Whether because of the enrollment redirection policy or in spite of it, the two-year institutions have seen significant growth in Utah over the last decade, and this growth does not appear to have affected the capacity of the system to offer baccalaureate degrees. In 1991-92 public institutions in the state awarded 6,390 baccalaureate degrees; by 2001-02, that number was 10,277, an increase of 60%.41 Given that this figure is higher than the FTE growth over that same period (which was 42%), it appears that the state has been able to increase the numbers of students receiving degrees despite the redistribution of those students between two- and four-year institutions when they enter the system.


35 Utah State Board of Regents, The Challenge of Change: Master Planning for Utah Higher Education, Executive Summary, January 1987, p. 3.

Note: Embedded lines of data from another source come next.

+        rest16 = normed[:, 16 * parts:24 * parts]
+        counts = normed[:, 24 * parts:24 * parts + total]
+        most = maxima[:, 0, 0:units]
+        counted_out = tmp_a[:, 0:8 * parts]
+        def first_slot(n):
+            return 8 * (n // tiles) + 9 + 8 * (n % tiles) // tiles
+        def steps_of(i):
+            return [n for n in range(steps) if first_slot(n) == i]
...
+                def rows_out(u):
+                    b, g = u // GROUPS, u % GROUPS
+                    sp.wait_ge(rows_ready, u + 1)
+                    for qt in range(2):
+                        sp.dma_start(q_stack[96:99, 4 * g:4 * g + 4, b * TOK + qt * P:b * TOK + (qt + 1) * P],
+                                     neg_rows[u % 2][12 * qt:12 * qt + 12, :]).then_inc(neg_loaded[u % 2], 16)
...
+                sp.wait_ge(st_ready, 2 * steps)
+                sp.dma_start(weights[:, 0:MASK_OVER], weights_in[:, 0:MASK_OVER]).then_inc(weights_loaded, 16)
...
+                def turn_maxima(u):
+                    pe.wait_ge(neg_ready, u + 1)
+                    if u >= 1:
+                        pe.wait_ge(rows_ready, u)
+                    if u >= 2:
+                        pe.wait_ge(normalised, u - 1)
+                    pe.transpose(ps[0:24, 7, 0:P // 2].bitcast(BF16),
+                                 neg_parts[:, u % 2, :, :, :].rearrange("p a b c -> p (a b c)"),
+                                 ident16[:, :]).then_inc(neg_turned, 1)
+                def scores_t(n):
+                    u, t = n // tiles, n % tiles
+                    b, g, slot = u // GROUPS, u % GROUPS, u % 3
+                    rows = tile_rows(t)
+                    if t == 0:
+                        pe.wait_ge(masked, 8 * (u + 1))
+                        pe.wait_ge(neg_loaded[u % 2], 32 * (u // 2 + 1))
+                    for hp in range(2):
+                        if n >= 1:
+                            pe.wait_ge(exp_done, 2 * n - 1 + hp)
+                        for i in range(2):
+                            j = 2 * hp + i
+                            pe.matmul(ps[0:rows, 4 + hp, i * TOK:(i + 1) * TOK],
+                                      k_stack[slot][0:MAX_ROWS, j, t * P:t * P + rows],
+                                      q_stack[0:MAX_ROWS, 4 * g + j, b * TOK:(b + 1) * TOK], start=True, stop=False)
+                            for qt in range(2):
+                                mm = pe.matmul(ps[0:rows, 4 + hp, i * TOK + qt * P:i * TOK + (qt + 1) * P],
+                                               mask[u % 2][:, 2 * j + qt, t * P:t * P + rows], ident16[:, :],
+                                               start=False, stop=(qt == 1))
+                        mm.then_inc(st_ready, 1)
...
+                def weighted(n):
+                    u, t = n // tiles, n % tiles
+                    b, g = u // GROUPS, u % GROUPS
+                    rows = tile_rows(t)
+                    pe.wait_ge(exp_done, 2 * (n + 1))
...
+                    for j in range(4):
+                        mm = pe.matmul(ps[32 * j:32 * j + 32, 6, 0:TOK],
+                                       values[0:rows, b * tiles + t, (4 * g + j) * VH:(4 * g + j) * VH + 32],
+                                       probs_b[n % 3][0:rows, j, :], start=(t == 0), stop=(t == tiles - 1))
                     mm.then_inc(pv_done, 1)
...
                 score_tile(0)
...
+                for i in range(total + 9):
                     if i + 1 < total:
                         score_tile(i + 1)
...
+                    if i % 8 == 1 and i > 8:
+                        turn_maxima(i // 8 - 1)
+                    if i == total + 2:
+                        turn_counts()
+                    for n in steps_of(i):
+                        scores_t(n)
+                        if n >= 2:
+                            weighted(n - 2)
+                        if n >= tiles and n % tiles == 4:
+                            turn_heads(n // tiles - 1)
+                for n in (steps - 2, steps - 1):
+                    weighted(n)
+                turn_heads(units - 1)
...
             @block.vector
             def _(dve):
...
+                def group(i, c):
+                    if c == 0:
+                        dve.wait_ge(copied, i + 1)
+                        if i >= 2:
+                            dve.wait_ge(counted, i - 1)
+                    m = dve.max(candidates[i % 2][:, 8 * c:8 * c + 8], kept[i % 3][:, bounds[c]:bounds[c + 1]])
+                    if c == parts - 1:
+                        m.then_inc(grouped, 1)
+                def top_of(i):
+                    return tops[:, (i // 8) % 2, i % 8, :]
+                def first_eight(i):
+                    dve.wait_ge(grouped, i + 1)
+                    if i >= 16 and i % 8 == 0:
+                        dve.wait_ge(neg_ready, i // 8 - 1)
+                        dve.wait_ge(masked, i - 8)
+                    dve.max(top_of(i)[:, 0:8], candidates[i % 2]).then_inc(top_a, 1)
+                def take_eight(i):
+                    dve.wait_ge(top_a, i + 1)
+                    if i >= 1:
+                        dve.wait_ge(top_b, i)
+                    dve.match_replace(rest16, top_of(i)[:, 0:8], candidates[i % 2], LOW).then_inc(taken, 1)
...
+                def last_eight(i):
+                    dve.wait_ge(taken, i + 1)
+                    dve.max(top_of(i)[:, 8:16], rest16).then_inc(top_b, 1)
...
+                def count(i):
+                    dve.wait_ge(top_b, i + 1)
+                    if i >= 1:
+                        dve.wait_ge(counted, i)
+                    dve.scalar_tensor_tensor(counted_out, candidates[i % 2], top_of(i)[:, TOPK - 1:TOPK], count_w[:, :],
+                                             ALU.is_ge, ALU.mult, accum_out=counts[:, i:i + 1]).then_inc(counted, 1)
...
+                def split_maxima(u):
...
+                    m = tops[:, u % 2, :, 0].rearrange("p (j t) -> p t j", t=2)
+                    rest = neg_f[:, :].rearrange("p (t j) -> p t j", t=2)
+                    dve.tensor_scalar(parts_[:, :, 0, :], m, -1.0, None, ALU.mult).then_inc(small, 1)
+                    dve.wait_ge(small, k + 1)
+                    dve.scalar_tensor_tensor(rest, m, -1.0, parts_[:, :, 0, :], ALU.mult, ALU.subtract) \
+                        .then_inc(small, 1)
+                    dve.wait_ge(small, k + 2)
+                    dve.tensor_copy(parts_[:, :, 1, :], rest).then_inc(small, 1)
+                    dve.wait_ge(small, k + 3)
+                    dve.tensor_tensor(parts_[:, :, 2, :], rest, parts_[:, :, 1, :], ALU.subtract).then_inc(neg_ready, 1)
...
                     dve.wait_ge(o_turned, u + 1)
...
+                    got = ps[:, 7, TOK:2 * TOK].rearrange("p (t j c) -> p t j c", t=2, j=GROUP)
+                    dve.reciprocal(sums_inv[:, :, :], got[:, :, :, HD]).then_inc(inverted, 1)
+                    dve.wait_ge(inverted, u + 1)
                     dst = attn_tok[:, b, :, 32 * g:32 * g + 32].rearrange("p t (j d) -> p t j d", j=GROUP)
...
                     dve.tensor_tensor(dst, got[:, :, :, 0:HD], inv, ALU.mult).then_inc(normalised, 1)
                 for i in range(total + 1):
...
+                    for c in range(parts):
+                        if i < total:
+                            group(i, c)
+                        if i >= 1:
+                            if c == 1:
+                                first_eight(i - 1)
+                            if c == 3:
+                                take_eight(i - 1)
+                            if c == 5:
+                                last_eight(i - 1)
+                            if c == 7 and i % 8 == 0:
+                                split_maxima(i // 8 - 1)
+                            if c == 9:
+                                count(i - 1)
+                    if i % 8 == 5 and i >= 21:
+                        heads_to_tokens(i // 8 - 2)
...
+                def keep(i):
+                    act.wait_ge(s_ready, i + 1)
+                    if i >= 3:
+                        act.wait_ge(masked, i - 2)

36 Utah State Board of Regents, The Challenge of Change: Master Planning for Utah Higher Education, Executive Summary, January 1987 (Salt Lake City), p. 3.

37 Katherine Kapos, "New SLCC President Calls Education of Students His Guiding Principle," Salt Lake Tribune, Feb. 24, 1991, p B2.

38 For FTE numbers see Utah State System of Higher Education, USHE 2003 Long-Term Enrollment Projection Model. The enrollment numbers for the two-year institutions include enrollments at Utah Valley and Dixie College, which were two-year institutions at the time of the enrollment management policy, even though they each now offer four-year degrees and are technically considered four-year institutions.

39 Utah System of Higher Education, Data Book 2003-2004, Tab C, "Enrollments," Table 1: Enrollment History, p. 5.

40 Data on Upper and Lower Division Enrollments is from Utah System of Higher Education, "Five Year History - Annualized FTEs by Level of Instruction Academic Years 1998-2003" and "USHE FTE Enrollment by Level 1991-1997". Tables provided by USHE staff, February 25, 2004.

41 Utah System of Higher Education, Data Book 2002-2003 and 2003-2004, Tab B, "Degrees and Award," Tables 1 and 2, Five Year History of Degrees and Awards.